Billie Holiday ("Lady Day") is considered by many to be the greatest of all jazz singers. In a tragically abbreviated singing career that lasted less than three decades, her evocative phrasing and poignant delivery profoundly influenced vocalists who followed her. Although her warm, feathery voice inhabited a limited range, she used it like an accomplished jazz instrumentalist, stretching and condensing phrases in an ever-shifting dialogue with accompanying musicians. Famous for delivering lyrics a bit behind the beat, she alternately endowed them with sadness, sensuality, languor, and irony. Rarely singing blues, Holiday performed mostly popular material, communicating deep emotion by stripping down rather than dressing up words and lines. "If you find a tune that's got something to do with you, you just feel it, and when you sing it, other people feel it, too," Holiday once explained. White gardenias, worn in her hair, became her trademark.

Born Eleanora Fagan on April 7, 1915, in Philadelphia, Pennsylvania. Her life was a study in hardship. Her parents married when she was three, but her musician father was seldom present and the couple soon divorced. Receiving little schooling as a child, Holiday scrubbed floors and ran errands for a nearby brothel so she could listen to idols Louis Armstrong and Bessie Smith on the Victrola in its parlor. Brutally raped at ten, she was sent to a reformatory for "seducing" her adult attacker; at fourteen she was jailed for prostitution.


In her difficult early life, Holiday found solace in music, singing along to the records of Bessie Smith and Louis Armstrong. She followed her mother who had moved to New York City in the late 1920s and worked in a house of prostitution in Harlem for a time. Around 1930, Holiday began singing in local clubs and renamed herself "Billie" after the film star Billie Dove.
At the age of 18, Holiday was discovered by producer John Hammond while she was performing in a Harlem jazz club. Hammond was instrumental in getting Holiday recording work with an up-and-coming clarinetist and bandleader Benny Goodman. With Goodman, she sang vocals for several tracks, including her first commercial release "Your Mother's Son-In-Law" and the 1934 top ten hit "Riffin' the Scotch."

Around this time, Holiday met and befriended saxophonist Lester Young, who was part of Count Basie’s orchestra on and off for years. He even lived with Holiday and her mother Sadie for a while. Young gave Holiday the nickname "Lady Day" in 1937 - the same year she joined Basie's band.


By the mid-1940s Billie had been arrested many times for narcotics violations, and after one arrest in 1947, at her own request, was placed for a year and a day in a federal rehabilitation center.
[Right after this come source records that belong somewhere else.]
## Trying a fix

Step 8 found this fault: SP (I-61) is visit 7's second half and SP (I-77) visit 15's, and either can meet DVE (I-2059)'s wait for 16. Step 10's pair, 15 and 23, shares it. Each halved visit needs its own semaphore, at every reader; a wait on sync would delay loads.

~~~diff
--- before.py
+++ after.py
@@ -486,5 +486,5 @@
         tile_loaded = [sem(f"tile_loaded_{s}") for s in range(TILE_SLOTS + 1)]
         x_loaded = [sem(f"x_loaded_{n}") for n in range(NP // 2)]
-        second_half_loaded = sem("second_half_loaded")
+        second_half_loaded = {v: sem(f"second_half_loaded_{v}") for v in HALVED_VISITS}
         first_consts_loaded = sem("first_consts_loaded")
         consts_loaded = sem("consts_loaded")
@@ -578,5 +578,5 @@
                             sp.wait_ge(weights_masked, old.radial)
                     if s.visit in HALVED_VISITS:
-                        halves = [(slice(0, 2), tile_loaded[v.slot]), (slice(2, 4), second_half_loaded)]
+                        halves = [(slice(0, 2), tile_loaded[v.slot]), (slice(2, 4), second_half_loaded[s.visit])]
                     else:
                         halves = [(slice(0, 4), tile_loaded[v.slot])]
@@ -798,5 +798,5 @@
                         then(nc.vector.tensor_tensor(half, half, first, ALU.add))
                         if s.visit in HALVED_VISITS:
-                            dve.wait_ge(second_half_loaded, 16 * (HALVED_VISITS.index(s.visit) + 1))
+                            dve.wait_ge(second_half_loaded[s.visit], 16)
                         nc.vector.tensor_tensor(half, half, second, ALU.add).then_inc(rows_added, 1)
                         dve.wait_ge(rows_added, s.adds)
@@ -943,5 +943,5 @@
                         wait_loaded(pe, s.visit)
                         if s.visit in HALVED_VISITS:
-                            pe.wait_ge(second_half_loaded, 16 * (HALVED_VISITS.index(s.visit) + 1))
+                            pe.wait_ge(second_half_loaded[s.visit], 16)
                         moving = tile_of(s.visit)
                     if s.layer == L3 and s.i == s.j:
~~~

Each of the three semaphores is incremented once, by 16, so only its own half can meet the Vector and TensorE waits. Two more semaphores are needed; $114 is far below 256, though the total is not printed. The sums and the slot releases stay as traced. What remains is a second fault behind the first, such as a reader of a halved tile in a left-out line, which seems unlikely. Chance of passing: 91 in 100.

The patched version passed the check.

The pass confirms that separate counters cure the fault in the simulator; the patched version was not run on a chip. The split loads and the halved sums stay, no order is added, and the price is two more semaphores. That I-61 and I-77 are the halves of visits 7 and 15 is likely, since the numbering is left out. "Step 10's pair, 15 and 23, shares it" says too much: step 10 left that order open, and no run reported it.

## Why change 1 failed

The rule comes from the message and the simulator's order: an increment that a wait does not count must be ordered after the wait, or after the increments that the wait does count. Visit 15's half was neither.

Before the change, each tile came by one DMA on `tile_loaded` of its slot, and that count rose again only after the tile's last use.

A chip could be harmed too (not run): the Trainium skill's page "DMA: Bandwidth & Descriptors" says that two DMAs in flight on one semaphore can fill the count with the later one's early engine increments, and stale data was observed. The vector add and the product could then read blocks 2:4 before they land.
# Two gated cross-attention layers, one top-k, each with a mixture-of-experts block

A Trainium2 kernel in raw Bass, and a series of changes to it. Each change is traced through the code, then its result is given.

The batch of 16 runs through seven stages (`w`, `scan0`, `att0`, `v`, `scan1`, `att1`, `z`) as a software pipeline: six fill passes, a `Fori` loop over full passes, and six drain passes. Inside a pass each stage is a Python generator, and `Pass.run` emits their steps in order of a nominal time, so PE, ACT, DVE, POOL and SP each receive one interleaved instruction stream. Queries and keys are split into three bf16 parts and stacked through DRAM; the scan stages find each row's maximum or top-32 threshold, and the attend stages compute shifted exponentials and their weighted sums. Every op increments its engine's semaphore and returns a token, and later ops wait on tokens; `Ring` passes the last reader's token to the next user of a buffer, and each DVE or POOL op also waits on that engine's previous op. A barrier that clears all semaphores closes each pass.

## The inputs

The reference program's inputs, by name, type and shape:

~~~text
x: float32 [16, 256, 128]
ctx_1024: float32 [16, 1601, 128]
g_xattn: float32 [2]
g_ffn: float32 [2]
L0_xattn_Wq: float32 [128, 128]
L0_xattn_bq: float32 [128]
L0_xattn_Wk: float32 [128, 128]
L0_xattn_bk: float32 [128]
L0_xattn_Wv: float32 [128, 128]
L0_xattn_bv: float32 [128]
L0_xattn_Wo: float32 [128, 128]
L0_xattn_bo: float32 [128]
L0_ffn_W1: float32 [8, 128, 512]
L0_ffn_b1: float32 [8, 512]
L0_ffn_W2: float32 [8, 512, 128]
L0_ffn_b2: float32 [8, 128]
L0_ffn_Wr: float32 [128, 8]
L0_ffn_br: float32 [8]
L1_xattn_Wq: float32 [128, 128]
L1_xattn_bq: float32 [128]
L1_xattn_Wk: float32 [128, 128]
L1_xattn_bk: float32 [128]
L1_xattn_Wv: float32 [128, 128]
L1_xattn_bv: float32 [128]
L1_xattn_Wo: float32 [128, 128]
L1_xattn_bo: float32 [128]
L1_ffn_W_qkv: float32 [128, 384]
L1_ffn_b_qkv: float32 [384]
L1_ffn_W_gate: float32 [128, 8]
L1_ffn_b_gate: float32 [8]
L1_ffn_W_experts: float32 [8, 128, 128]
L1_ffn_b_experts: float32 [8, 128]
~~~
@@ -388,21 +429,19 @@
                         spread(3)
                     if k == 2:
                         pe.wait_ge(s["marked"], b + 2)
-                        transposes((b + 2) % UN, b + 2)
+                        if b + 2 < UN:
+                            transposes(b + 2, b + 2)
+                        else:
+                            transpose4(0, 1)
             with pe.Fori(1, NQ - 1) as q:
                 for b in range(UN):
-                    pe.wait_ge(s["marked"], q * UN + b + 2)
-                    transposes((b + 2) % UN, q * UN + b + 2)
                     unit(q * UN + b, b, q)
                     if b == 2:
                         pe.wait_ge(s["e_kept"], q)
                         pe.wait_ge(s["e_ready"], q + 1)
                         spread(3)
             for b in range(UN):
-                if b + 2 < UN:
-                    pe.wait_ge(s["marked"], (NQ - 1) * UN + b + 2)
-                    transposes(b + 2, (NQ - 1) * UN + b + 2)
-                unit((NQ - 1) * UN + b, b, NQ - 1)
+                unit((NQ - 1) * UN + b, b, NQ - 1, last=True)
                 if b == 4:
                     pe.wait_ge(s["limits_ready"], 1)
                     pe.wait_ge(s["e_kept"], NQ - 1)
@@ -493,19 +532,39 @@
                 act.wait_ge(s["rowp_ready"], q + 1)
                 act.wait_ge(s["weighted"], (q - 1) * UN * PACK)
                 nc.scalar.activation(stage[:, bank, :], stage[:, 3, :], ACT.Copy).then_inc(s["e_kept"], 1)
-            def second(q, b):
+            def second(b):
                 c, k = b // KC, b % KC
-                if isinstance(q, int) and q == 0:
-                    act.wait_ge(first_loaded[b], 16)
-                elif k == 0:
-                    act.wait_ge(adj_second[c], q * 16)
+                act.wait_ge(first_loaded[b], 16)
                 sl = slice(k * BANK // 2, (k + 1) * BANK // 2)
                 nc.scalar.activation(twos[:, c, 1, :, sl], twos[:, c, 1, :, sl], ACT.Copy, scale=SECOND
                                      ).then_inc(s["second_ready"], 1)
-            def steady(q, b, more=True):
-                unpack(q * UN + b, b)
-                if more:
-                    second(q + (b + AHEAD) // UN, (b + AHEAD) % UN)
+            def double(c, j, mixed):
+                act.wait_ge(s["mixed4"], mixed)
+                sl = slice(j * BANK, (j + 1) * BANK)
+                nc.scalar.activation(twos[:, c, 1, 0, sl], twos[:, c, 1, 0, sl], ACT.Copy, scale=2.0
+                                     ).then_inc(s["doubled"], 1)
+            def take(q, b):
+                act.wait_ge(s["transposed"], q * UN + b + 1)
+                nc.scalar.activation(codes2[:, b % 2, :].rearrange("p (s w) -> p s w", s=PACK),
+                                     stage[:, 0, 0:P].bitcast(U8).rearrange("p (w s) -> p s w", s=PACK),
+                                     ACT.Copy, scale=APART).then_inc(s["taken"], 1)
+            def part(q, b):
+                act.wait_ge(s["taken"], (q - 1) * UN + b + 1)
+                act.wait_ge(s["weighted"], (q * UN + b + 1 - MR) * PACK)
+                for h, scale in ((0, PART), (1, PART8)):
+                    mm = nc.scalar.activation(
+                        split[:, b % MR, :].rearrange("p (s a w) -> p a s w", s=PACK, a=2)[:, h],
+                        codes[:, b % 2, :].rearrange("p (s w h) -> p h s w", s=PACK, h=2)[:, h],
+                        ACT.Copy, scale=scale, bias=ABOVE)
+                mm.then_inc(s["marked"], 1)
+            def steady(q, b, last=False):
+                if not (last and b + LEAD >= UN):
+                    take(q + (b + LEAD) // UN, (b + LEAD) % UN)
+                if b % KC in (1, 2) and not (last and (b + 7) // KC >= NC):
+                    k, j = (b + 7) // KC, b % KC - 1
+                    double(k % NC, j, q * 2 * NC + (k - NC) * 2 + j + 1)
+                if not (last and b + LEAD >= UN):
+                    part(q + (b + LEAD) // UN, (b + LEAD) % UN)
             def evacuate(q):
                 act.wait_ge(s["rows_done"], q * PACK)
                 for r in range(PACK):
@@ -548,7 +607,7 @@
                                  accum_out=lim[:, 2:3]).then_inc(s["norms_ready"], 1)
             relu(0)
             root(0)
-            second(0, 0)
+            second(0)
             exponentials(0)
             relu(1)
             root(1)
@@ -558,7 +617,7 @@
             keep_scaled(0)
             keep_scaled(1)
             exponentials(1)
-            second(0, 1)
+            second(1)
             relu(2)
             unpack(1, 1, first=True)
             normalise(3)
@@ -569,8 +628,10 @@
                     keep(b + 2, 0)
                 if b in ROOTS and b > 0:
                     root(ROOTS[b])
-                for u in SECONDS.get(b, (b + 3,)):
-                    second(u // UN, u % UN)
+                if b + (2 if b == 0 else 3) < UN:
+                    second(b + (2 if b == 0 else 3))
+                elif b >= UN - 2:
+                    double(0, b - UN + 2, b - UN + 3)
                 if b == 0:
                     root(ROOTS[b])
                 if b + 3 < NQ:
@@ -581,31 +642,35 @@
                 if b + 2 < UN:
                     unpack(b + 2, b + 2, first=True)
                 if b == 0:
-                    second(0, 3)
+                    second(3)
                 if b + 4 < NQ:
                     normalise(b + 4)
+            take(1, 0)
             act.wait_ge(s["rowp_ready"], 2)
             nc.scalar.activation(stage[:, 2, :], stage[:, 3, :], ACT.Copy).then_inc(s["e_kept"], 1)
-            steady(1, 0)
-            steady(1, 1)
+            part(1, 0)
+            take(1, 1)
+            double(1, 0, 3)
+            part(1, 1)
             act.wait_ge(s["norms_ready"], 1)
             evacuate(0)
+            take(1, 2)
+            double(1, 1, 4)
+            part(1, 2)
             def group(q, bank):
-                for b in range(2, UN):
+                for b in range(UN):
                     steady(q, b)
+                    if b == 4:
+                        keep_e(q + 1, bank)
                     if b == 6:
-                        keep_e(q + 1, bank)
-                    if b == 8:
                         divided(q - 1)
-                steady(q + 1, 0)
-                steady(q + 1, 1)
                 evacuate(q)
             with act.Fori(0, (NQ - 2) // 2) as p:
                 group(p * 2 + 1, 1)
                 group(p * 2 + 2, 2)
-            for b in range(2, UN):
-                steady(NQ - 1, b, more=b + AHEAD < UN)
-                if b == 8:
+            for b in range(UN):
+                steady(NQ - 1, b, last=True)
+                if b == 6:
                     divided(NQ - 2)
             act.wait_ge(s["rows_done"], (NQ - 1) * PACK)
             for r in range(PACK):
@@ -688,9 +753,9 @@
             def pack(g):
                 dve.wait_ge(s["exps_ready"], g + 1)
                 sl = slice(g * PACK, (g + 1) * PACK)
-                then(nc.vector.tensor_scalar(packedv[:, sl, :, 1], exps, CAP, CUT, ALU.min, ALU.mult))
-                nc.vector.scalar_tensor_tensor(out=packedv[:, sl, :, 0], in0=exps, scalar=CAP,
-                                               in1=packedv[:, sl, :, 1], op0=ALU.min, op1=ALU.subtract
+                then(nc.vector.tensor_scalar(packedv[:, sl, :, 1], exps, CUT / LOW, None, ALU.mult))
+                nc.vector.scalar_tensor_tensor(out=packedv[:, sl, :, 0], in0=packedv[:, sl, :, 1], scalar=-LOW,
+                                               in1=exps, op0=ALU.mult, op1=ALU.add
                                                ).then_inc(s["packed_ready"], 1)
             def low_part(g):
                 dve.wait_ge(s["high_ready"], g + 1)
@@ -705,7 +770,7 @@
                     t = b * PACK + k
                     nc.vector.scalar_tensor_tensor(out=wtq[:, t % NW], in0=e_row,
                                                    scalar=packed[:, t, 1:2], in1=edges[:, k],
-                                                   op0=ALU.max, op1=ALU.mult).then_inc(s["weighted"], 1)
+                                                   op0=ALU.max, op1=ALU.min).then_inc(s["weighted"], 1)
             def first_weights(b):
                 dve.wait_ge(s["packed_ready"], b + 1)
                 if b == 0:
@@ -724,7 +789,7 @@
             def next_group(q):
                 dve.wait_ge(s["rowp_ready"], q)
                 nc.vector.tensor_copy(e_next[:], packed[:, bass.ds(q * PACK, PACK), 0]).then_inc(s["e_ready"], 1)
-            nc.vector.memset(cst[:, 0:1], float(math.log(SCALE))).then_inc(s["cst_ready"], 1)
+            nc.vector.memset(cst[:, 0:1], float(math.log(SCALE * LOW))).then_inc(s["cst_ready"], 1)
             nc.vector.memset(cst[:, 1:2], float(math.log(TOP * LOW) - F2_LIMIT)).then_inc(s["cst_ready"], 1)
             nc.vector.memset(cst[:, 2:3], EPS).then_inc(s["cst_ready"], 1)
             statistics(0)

Just ten days after being released she gave a concert at Carnegie Hall, but thenceforth was barred by New York City police licensing laws from working in any place that served liquor. The absence of a cabaret card in effect meant that she could never again appear in a New York nightclub.
Billie Holiday and Ella Fitzgerald
Billie made her final public appearance in a concert at the Phoenix Theatre, New York City, on May 25, 1959. In early 1959 she found out that she had cirrhosis of the liver. The doctor told her to stop drinking, which she did for a short time, but soon returned to heavy drinking. By May she had lost twenty pounds. On May 31, 1959, Holiday was taken to Metropolitan Hospital in New York suffering from liver and heart disease. She was arrested for drug possession as she lay dying, and her hospital room was raided by authorities. Police officers were stationed at the door to her room. Holiday remained under police guard at the hospital until she died on July 17, 1959. In the final years of her life, she had been progressively swindled out of her earnings, and she died with $0.70 in the bank and $750 (a tabloid fee) on her person.
Billie Holiday was posthumously inducted into the Grammy Hall of Fame. Four of her albums were awarded to the Grammy Award for Best Historical Album.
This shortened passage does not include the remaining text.